* ACTIVITY:
Below this sentence is a listing; return exactly its lines from the one with "RaceCondition: Single-core race (core 0)" to the one with "READ(work) without proper", both kept, and nothing more.

──────

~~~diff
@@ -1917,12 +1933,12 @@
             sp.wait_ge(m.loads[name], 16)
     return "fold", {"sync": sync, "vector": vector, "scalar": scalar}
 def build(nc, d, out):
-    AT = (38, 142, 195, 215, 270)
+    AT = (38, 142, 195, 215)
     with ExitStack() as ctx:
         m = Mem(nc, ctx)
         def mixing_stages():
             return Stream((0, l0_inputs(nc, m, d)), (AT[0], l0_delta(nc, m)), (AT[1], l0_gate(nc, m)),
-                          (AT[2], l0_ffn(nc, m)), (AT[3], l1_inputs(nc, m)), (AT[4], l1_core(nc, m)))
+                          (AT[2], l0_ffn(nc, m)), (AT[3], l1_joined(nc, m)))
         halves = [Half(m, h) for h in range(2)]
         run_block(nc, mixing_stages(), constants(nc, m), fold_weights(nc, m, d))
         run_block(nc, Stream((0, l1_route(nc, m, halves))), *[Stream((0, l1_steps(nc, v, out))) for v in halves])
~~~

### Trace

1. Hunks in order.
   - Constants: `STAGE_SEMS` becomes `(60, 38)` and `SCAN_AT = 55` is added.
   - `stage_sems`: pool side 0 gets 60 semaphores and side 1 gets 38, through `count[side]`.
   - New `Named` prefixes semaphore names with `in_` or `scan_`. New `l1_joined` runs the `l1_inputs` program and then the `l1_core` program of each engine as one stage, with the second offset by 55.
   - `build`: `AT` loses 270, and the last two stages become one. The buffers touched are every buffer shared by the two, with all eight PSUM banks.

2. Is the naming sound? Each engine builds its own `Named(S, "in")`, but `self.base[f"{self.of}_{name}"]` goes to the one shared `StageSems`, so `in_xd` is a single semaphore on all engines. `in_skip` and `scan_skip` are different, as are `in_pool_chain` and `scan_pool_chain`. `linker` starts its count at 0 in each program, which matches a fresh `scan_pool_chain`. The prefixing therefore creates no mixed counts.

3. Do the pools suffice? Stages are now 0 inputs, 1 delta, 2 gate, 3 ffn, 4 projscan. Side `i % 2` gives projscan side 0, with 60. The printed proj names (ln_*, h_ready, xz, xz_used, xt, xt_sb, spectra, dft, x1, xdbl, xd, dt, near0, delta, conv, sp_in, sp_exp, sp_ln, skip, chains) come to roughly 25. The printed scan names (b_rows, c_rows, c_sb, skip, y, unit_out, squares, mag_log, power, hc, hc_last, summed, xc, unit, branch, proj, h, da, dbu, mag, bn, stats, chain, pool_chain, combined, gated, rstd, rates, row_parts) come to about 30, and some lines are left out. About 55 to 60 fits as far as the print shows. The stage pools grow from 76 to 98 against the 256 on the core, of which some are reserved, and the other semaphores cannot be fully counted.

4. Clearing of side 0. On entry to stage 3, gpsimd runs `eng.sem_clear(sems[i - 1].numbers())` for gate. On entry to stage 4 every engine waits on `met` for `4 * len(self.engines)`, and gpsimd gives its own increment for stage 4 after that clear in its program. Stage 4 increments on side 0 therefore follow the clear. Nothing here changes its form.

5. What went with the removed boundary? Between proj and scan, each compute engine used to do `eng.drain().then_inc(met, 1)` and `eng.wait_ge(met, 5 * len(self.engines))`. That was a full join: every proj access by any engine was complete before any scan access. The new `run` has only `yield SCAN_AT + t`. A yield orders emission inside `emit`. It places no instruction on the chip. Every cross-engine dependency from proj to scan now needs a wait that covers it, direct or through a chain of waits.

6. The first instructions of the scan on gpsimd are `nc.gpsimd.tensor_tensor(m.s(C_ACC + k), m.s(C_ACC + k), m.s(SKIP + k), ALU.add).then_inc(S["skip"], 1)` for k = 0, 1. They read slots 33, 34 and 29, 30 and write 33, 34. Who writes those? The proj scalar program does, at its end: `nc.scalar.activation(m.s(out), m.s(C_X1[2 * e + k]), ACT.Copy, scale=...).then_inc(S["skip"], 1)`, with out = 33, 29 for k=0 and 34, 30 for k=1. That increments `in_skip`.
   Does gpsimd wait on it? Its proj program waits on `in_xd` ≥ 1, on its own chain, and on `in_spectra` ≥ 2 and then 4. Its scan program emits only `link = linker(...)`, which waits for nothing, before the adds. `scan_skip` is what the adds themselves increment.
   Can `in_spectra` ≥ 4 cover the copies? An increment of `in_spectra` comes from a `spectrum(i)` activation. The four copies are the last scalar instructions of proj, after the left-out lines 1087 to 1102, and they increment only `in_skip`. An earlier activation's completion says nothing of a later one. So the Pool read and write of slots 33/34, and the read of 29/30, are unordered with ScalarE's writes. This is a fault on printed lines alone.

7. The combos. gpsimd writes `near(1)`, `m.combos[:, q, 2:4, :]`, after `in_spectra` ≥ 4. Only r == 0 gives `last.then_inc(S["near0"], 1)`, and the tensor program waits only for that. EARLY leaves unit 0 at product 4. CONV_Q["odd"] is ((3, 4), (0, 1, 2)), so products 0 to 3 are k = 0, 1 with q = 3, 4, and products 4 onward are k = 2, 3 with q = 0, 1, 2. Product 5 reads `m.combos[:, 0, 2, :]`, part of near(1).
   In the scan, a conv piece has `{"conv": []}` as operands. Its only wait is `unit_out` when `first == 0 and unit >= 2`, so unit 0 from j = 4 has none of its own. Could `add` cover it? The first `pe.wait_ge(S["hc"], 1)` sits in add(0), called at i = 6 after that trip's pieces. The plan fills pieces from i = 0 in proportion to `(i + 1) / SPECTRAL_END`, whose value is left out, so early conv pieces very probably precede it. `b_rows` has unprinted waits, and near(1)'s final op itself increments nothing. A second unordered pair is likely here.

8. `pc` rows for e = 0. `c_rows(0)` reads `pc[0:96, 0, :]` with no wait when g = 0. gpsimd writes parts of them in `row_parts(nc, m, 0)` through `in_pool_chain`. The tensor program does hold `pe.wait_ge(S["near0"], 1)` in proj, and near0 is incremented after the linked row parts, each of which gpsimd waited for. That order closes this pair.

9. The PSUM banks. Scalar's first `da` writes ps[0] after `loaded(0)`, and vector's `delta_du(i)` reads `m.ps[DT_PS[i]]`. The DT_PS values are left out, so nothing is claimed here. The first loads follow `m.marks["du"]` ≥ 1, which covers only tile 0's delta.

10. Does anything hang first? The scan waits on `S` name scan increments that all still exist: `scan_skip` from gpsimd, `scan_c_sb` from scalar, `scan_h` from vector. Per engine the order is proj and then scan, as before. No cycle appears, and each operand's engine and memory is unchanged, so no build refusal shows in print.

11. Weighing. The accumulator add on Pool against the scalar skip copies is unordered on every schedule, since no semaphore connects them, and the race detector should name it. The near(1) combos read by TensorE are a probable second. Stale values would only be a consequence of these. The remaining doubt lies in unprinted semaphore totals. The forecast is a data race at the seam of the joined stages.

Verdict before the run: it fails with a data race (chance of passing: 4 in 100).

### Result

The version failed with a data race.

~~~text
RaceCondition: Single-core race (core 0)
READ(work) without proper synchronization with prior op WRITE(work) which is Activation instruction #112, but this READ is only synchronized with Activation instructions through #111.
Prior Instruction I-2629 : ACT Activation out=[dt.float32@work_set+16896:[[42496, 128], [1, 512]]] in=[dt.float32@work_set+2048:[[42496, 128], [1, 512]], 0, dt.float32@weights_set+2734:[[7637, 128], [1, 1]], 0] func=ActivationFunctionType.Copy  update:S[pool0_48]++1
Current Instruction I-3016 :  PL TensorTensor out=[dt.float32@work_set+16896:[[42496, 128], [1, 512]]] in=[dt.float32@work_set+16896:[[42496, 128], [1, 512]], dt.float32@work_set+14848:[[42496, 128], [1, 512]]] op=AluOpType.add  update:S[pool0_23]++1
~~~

──────

* EXPECTED ANSWER:
RaceCondition: Single-core race (core 0)
READ(work) without proper synchronization with prior op WRITE(work) which is Activation instruction #112, but this READ is only synchronized with Activation instructions through #111.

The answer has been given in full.